速く走る人ほど、体全体を上手に使っています。
足だけではなく、体全体を動かすことを意識してみましょう。
腰のひねりが大きくなると、走るときの1歩の大きさが大きくなります。
この5つを続けると…
これらの練習を続けることで、
- 足が前へ出しやすくなる
- 地面をしっかり押せるようになる
- 軽く走れるようになる
- 姿勢が良くなる
- 走るフォームがきれいになる
- スタートが速くなる
- 疲れにくくなる
など、多くの変化が期待できます。
何より、
「速く走るための体の使い方」
が自然と身につくようになります。
上手になるコツは「毎日少しずつ」
一度にたくさんやる必要はありません。
大切なのは、
毎日5〜10分でも続けること。
体は繰り返し練習することで、正しい動きを覚えていきます。
動画を見ながら楽しく取り組んで、少しずつ「速く走れる体」を作っていきましょう。
最後に
速く走れる子は、生まれつき才能がある子だけではありません。
正しい体の使い方を知り、少しずつ練習を積み重ねた子が、どんどん速くなっていきます。
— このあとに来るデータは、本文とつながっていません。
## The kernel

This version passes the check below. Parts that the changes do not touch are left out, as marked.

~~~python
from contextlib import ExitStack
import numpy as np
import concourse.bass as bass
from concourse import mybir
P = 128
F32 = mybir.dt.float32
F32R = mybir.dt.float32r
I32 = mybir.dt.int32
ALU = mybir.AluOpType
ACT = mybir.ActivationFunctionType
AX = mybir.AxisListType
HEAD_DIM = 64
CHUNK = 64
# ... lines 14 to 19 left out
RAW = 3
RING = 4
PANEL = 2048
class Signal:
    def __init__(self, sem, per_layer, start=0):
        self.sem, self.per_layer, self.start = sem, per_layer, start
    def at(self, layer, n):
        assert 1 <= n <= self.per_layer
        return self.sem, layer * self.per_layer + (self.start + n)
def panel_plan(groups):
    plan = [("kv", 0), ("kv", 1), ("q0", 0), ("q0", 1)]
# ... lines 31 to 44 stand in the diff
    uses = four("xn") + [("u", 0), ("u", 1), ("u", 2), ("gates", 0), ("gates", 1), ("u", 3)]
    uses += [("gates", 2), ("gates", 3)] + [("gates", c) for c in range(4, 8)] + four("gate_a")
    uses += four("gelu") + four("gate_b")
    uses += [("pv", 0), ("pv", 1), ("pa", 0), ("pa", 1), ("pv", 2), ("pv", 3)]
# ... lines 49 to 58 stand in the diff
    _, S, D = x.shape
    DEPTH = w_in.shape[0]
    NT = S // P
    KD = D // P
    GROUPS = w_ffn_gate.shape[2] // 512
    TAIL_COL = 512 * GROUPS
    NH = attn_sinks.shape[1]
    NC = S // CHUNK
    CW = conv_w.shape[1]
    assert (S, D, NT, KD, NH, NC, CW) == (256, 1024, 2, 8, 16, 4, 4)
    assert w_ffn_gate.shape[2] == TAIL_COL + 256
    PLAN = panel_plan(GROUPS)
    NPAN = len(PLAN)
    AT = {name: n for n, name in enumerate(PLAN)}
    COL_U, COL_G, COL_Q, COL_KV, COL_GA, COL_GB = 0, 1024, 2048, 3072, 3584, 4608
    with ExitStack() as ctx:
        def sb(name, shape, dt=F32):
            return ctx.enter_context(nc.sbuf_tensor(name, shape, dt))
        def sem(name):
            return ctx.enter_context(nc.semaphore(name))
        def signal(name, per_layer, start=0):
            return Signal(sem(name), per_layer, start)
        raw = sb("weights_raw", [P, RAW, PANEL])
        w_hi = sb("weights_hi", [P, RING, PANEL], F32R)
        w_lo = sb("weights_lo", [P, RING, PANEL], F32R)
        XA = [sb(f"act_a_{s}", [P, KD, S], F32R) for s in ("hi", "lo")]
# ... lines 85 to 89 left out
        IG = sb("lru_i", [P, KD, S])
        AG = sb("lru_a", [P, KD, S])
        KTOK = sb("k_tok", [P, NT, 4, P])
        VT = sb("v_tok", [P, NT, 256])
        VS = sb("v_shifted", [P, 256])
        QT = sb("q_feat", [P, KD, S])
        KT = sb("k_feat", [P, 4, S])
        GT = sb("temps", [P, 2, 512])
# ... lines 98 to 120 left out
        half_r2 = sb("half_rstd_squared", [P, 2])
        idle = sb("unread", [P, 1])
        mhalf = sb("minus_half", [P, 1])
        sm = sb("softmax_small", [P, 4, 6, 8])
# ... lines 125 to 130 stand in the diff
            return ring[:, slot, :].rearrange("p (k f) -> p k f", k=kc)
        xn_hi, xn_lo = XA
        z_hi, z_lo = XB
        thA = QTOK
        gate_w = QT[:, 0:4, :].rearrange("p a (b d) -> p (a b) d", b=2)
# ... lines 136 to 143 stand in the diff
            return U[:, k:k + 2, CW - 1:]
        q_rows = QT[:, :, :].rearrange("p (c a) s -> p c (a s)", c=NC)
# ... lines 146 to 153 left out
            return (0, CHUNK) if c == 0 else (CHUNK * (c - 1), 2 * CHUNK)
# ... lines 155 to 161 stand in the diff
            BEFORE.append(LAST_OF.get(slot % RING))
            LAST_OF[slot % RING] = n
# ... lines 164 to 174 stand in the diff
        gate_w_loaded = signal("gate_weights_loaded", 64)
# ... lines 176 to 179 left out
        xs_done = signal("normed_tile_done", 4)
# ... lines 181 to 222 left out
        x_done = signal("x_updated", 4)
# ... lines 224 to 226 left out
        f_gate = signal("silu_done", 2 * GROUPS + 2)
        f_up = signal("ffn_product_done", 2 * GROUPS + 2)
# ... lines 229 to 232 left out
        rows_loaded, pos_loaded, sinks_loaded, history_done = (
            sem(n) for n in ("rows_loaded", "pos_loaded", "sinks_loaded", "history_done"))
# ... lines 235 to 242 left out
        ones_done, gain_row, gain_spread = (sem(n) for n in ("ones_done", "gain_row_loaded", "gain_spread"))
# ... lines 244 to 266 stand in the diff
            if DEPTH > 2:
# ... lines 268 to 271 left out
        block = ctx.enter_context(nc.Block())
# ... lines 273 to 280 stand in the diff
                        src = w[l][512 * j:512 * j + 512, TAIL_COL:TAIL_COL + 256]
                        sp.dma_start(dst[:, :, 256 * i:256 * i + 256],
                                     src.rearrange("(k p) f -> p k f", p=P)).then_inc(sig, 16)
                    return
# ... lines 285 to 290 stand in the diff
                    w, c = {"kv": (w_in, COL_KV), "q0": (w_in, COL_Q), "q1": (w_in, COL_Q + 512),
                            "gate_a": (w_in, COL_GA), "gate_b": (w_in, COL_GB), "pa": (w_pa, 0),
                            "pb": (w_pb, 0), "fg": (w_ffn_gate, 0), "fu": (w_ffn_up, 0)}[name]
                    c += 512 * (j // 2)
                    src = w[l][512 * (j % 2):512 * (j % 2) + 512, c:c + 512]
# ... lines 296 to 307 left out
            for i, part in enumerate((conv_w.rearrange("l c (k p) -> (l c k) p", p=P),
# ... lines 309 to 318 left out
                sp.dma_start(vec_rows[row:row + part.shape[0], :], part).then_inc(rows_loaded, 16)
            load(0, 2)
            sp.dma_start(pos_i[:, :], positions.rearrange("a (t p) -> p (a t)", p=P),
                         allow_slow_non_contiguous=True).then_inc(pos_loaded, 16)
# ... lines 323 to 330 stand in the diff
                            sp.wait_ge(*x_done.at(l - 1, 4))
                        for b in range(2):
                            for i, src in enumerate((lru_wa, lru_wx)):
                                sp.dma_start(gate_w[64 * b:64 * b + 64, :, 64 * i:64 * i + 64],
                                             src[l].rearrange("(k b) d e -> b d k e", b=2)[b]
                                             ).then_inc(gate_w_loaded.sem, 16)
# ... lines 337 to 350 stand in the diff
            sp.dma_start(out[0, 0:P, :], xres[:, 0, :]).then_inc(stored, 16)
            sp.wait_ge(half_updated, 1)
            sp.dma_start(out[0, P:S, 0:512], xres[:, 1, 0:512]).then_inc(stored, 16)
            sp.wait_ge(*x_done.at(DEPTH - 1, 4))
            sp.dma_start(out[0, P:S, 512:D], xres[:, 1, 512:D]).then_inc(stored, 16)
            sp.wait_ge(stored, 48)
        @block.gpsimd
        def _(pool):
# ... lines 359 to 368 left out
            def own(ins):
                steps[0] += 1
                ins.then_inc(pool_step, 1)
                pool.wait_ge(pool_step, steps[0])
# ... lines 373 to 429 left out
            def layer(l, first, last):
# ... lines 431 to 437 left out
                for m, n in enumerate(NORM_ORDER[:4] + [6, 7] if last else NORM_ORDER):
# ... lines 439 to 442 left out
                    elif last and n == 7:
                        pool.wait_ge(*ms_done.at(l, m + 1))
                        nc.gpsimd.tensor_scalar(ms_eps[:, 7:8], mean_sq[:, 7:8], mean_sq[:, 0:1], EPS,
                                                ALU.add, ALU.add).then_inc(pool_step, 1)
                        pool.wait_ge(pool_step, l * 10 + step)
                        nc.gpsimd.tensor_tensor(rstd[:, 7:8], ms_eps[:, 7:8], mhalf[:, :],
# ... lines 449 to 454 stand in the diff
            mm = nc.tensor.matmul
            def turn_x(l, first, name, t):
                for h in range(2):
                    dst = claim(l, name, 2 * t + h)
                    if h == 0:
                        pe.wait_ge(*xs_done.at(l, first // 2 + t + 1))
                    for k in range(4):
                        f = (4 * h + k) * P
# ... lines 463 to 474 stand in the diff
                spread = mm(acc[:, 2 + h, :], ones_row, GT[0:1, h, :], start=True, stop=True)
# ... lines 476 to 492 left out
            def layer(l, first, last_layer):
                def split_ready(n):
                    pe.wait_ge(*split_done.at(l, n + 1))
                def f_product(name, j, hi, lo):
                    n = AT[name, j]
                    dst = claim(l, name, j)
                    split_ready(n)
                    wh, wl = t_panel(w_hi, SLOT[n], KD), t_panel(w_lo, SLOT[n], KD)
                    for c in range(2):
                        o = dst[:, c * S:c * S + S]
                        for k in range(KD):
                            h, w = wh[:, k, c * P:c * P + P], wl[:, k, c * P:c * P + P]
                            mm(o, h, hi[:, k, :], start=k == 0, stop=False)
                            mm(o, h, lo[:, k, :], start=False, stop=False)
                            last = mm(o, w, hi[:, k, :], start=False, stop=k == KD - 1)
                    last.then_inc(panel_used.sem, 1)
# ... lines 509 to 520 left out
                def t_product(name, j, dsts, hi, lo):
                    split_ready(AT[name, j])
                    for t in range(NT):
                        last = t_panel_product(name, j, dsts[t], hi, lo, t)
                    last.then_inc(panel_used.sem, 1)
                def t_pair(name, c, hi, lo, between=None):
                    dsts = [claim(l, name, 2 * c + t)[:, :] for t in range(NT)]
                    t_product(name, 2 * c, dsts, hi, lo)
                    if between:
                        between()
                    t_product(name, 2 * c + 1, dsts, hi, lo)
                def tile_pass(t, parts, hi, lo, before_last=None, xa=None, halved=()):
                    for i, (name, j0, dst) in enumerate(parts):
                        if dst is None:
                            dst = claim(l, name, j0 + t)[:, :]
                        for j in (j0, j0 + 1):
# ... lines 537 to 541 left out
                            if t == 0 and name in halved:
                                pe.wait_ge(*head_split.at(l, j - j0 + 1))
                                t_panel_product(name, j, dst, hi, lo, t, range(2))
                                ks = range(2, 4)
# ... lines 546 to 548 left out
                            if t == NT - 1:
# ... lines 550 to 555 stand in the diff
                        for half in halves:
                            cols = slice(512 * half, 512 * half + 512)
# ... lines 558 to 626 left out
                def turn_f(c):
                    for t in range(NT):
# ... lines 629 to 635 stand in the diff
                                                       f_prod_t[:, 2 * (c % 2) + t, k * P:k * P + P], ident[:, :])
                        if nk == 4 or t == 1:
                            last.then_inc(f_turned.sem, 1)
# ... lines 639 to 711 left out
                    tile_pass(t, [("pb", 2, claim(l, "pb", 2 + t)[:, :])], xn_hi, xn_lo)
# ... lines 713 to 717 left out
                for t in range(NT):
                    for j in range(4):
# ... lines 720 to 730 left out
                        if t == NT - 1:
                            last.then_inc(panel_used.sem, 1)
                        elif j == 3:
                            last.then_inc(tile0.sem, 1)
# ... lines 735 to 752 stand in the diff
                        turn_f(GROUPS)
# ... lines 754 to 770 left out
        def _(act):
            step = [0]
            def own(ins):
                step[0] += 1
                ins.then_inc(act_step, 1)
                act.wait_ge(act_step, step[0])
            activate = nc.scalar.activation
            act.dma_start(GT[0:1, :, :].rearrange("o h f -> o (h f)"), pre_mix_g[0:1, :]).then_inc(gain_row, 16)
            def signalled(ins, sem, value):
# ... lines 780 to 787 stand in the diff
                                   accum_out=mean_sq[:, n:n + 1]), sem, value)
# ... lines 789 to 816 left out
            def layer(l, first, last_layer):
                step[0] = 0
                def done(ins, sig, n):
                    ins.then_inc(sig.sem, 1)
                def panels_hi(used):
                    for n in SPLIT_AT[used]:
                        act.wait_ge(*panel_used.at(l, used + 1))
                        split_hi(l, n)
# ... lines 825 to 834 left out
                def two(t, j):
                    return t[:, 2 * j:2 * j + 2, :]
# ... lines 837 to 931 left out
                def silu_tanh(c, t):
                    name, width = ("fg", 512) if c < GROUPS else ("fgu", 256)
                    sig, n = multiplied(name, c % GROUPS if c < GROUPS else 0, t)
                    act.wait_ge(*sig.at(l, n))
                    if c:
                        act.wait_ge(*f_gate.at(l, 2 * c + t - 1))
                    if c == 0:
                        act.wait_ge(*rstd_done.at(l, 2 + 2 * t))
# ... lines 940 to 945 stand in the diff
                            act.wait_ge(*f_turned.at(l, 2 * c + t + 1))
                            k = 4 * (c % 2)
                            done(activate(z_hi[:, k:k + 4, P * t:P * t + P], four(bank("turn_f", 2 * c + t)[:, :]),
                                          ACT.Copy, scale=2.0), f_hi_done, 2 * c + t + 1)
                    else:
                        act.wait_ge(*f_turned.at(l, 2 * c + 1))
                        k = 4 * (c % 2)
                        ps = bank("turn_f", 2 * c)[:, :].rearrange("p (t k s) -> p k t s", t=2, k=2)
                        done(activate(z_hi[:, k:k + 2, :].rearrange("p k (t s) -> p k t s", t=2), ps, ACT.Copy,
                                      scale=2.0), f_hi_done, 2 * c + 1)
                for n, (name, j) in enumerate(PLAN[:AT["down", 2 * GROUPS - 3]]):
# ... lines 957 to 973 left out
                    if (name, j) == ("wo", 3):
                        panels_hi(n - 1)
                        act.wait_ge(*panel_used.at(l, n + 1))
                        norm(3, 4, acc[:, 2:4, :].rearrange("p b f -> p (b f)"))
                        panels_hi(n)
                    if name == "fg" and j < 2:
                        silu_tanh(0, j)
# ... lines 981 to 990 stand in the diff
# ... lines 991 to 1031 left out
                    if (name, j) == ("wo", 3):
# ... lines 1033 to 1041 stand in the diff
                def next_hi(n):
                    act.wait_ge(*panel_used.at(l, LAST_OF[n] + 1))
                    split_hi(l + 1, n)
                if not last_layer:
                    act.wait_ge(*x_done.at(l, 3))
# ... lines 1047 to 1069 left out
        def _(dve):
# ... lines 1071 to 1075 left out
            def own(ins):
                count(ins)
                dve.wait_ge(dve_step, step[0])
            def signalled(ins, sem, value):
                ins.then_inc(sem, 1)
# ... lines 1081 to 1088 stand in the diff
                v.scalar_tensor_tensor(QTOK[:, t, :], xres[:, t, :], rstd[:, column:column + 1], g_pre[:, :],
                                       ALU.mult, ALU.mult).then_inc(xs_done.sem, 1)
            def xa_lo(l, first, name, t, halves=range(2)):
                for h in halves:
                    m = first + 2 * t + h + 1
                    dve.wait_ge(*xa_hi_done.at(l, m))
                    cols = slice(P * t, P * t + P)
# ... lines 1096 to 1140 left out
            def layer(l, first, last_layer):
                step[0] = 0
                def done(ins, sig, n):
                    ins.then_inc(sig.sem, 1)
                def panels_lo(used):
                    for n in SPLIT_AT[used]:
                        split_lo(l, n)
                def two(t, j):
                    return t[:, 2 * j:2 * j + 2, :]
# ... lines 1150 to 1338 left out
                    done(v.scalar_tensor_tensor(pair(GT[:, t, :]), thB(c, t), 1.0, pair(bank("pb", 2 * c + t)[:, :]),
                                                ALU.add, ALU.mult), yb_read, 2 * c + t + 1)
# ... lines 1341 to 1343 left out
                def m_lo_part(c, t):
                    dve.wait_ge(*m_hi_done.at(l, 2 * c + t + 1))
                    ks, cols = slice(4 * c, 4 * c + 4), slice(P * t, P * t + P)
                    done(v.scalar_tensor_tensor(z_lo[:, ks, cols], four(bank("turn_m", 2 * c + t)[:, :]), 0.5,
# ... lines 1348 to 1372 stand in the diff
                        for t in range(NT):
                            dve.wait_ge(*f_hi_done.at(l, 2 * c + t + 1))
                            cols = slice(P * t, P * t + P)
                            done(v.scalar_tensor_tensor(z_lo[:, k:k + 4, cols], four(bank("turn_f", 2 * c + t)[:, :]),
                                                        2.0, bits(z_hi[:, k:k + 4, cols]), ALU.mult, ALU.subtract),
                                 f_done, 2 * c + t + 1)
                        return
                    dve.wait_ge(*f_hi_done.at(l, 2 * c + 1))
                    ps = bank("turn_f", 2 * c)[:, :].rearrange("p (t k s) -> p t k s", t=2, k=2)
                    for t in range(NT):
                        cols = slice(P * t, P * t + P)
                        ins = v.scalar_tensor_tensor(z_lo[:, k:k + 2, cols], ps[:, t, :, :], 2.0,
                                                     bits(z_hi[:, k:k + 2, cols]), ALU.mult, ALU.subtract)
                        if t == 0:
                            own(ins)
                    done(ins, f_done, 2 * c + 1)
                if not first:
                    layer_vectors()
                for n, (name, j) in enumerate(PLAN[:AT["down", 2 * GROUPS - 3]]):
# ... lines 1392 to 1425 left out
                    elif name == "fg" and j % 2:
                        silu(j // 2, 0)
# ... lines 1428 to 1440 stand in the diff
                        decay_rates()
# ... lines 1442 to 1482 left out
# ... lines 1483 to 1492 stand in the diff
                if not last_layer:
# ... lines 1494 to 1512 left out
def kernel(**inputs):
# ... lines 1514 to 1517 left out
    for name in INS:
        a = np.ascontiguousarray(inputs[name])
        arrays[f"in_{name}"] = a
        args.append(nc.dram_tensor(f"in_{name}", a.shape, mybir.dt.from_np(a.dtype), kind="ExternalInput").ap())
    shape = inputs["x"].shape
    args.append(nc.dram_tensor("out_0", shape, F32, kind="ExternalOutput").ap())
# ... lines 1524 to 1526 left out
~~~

今日紹介した5つの家トレは、どれも特別な道具は必要ありません。
ぜひ、お家で親子一緒にチャレンジしてみてください。
「昨日より少し速くなった!」
それにより、小さな成功体験がお子さんの自信につながっていきます。
著者紹介

Sports Smie Days 代表
NIJINアカデミー広島福山校 教室長
笹田 正雄(ささだ まさお)
愛称:さっさー
機械エンジニアとして10年間勤務した後、「子どもの成長に直接関わる仕事がしたい」という想いから教育の道へ転身し保育士資格を取得。保育士として2年間、体操教室インストラクターとして3年間の経験を積み、Sports Smile Daysを設立。
現在は、運動指導だけでなく子どもの成長そのものを支えたいという想いから、2026年よりNIJINアカデミー広島福山校を運営。かけっこ指導やバク転指導など、子ども一人ひとりの「できた!」を大切にした指導も行っています。
また、福山市でフリースケートクラブ「Blue Bloom FUKUYAMA」を創設し、子どもたちが新しいことに挑戦し、自分らしく成長できる環境づくりにも取り組んでいます。
動画で見る|【不登校】夏休み明けに増えるのは「子どもが急に行きたくなくなる」からではありません。子どもが学校に行けなくなるまでの本当の理由
この記事の内容を確かめるための一次資料
学校とのやりとりは、担任個人の考え方に左右されやすい部分です。だからこそ国が学校に何を求めているかを知っておくと、話が噛み合いやすくなります。「認めてください」ではなく「要件を満たすには何を用意すればよいですか」と聞くのが、実務上いちばん通ります。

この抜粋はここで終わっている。